The public also needs a better understanding of the nuances of breast cancer– I call it the different flavors of cancer in my book, because there are so many. Sometimes I found a shocking willingness on the part of our community to believe that we have found a cure for breast cancer. You’ll hear it at a cocktail party or the side of a soccer field. Someone unknowingly will say to me, “It’s so great that there’s treatment that can cure breast cancer now.” I always find myself incredulous at this. There is effective treatment when the cancer is detected early. But the fact remains that cancer is a really complication conversation.
Q: What impact do you want to have in the world of cancer early detection?
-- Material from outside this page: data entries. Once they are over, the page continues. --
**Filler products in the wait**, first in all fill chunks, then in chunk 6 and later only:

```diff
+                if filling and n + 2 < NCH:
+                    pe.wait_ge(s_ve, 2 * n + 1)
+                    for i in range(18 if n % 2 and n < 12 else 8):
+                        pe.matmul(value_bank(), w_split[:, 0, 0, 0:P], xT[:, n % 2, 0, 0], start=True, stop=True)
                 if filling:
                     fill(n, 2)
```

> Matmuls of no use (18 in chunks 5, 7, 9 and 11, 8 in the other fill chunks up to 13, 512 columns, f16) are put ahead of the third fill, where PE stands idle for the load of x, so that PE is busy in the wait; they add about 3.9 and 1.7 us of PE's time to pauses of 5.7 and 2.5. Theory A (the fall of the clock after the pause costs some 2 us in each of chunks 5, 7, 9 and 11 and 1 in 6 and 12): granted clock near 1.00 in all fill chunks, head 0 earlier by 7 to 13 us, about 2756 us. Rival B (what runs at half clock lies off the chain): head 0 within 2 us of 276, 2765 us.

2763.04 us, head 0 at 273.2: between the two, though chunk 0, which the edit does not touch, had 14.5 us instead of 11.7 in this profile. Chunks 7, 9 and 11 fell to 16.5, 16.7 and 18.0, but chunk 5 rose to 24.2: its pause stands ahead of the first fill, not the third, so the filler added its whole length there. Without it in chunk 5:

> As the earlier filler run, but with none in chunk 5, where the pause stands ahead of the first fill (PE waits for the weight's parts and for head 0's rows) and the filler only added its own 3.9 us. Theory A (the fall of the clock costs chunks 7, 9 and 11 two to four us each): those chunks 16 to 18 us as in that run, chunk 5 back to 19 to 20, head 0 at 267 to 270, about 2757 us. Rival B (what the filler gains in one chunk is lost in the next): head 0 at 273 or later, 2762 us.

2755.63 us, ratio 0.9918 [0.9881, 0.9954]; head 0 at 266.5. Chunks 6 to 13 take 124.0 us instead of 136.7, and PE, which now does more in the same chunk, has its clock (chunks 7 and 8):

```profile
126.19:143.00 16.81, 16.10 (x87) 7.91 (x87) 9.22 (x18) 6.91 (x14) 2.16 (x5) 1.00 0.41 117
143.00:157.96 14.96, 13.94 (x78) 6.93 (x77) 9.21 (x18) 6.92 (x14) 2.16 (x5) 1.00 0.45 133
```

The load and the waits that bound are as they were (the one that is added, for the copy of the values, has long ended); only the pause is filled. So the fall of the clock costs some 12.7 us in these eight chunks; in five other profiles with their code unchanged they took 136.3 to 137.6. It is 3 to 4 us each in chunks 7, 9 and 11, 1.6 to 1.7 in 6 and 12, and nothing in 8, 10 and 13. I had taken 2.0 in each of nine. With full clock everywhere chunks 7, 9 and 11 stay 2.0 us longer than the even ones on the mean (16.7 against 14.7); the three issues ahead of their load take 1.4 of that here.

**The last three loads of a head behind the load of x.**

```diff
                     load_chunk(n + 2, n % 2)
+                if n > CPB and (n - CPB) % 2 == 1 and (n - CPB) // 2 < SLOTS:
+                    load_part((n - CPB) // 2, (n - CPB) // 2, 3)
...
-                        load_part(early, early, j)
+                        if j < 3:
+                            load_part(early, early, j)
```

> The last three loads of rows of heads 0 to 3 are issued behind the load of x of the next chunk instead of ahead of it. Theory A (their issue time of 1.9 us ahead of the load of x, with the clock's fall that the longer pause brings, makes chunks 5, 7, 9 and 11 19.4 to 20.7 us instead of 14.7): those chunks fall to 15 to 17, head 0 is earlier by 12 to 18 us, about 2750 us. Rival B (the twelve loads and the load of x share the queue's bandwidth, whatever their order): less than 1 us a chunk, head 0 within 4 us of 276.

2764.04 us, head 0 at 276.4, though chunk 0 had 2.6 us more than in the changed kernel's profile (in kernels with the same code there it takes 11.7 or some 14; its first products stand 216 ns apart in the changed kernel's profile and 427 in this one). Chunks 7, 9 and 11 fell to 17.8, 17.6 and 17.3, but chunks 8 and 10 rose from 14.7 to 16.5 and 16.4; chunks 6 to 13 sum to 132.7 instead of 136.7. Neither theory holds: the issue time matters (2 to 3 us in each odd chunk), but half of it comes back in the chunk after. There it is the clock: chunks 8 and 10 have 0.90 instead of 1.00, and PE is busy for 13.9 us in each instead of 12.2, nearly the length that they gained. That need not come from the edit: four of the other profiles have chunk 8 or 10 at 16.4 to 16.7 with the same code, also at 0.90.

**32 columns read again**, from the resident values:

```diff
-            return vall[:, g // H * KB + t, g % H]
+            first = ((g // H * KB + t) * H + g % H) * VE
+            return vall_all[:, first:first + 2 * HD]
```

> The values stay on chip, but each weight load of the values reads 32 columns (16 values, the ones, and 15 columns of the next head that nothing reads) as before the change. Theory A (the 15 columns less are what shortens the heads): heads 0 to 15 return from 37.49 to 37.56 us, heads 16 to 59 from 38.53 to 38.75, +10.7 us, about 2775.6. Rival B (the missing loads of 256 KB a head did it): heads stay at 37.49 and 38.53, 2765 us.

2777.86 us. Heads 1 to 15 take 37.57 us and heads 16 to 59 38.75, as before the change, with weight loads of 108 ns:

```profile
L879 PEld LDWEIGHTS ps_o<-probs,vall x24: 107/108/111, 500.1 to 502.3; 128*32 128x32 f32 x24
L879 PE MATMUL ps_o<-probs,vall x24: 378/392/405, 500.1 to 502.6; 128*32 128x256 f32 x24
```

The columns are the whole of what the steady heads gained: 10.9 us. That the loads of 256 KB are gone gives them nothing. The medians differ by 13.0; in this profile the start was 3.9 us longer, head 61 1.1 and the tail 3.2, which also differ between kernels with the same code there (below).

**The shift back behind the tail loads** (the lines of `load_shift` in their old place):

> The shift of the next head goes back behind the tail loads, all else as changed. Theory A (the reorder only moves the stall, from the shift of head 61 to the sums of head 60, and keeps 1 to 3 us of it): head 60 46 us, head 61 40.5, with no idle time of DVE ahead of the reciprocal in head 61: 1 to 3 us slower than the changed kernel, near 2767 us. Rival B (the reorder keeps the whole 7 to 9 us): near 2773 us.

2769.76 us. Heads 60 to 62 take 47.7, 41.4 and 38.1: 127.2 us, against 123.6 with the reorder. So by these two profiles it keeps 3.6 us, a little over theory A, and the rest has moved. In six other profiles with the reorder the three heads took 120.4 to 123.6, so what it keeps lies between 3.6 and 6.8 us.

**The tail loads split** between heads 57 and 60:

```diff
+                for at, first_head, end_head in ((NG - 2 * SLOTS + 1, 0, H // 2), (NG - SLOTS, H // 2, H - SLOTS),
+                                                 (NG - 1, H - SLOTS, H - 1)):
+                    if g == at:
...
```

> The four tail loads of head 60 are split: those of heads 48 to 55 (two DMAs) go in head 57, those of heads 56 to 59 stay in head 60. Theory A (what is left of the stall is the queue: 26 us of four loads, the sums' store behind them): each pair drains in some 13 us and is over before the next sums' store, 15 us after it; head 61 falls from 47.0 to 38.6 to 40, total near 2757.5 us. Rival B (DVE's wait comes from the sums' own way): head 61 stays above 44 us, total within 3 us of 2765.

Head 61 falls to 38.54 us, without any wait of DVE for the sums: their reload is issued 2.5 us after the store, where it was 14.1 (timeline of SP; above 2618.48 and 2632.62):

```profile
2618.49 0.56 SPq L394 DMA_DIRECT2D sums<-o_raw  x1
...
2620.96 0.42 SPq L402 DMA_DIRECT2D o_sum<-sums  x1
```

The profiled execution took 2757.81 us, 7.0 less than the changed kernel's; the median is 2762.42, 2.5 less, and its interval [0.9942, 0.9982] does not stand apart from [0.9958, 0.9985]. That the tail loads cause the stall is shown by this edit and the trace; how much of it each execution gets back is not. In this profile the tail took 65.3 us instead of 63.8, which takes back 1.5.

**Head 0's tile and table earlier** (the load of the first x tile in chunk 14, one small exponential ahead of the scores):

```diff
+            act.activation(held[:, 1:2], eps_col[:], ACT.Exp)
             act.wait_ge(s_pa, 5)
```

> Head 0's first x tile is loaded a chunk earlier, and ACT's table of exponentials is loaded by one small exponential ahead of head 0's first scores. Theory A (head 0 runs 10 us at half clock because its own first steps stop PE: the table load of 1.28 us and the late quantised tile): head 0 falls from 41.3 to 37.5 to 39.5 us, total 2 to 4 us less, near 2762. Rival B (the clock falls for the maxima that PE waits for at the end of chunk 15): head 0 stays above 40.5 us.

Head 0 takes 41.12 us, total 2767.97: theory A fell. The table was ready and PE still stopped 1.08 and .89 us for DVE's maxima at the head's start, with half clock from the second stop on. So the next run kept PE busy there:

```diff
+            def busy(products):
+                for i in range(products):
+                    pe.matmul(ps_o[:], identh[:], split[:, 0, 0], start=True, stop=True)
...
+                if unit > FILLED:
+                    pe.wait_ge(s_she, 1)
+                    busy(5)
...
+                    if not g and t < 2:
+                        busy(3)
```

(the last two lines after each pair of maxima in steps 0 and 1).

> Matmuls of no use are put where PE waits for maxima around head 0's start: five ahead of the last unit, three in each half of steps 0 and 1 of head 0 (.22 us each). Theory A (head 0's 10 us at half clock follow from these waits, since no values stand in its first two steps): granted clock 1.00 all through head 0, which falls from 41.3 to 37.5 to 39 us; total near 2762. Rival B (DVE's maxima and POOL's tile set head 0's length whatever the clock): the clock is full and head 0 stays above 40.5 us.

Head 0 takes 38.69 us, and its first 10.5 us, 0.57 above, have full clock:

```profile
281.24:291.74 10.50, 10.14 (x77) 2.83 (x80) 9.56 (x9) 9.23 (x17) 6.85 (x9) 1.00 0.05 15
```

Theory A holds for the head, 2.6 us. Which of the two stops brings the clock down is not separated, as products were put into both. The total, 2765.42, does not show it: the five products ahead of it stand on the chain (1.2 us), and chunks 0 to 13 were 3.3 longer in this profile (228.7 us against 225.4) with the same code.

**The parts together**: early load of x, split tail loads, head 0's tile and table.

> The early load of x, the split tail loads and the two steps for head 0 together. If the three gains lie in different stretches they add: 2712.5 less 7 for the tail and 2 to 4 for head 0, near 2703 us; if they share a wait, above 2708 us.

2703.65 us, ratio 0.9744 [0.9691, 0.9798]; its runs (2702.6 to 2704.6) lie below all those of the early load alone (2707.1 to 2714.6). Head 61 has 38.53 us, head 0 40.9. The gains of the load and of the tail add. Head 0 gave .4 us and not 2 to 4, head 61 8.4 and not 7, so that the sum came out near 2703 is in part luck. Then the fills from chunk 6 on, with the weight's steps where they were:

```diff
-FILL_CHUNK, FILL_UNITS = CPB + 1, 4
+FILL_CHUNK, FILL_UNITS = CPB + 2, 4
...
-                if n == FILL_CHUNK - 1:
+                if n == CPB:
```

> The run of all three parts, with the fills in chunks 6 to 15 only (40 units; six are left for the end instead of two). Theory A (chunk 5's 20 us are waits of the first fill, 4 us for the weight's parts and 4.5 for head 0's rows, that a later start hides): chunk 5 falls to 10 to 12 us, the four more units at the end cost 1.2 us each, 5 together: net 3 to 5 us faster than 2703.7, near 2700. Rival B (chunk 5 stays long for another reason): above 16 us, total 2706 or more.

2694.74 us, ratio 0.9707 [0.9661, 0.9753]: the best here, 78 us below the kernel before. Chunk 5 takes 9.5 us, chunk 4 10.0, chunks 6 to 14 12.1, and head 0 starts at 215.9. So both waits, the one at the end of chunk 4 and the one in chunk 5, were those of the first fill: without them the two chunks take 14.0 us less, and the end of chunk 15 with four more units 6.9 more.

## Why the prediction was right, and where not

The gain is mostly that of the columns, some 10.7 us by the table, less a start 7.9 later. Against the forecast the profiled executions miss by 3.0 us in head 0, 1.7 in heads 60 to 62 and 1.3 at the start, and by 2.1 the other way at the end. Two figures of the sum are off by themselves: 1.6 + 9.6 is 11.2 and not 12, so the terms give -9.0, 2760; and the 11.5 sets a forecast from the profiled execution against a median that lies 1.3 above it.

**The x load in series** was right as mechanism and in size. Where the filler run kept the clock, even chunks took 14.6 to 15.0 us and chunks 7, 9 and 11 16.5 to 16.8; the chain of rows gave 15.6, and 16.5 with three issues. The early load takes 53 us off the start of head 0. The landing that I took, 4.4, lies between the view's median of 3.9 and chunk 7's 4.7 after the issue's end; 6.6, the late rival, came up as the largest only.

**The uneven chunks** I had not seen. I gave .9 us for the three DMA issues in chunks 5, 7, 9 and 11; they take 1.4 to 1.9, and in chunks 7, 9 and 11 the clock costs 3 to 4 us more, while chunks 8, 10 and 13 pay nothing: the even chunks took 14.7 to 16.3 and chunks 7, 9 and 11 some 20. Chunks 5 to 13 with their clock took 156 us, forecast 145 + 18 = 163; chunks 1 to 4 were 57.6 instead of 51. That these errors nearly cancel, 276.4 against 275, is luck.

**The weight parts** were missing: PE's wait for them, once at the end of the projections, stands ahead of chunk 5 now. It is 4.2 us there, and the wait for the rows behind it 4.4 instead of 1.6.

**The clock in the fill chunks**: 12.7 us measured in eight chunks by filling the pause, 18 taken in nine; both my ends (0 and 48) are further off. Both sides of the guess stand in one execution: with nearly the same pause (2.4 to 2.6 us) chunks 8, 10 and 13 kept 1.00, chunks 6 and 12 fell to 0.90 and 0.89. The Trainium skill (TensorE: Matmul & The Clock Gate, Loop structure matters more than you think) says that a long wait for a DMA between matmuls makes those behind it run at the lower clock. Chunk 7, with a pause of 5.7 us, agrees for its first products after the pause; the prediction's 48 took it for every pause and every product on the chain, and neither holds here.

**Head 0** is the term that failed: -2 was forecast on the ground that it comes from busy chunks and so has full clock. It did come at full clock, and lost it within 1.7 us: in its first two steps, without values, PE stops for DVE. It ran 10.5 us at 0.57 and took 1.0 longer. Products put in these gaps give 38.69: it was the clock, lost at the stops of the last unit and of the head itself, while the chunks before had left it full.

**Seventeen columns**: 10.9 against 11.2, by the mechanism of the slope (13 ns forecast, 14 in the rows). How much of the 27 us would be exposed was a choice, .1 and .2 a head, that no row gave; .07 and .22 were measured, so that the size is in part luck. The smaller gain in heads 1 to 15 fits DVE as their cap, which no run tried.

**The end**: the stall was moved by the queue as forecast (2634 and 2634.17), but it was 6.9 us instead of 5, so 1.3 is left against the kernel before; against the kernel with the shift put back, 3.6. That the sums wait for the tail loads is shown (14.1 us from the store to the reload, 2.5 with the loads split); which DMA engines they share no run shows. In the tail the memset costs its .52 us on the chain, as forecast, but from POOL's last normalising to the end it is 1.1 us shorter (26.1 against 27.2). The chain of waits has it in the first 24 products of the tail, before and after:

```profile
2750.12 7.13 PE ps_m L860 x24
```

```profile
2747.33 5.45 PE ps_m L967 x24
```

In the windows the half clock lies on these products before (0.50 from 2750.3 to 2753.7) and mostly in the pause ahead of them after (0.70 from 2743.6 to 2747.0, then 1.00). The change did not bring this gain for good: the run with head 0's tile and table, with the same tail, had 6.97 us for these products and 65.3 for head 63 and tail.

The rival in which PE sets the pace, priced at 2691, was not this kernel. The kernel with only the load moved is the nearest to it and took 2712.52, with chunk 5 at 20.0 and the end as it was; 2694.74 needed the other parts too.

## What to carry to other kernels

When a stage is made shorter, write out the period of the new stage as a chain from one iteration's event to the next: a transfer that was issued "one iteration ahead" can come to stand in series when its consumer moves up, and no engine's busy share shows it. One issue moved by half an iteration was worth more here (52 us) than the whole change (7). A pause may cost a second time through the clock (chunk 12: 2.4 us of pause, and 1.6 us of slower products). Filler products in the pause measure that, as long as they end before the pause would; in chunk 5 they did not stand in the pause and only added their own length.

Susan: It’s important to have people who humanize the story and the disease. In writing my book, I hope I may have helped bridge the connection between the disease and the personal stories we all carry with us. I find that people are often really isolated with their disease and their diagnosis. I’ll go to a cancer center or a book event, and I’ll be so moved by the people who have come out for the reading, because they want to hear a story of hope, and they want to be connected. People in the universe of this disease are seeking connectivity, and they’re looking for how to make sense of it. If anything, I realized I could tell my story and help people feel less alone. Also, my story has a happy ending, and I can offer that up. It’s not a fairy tale ending, but a real one, and that gives others hope.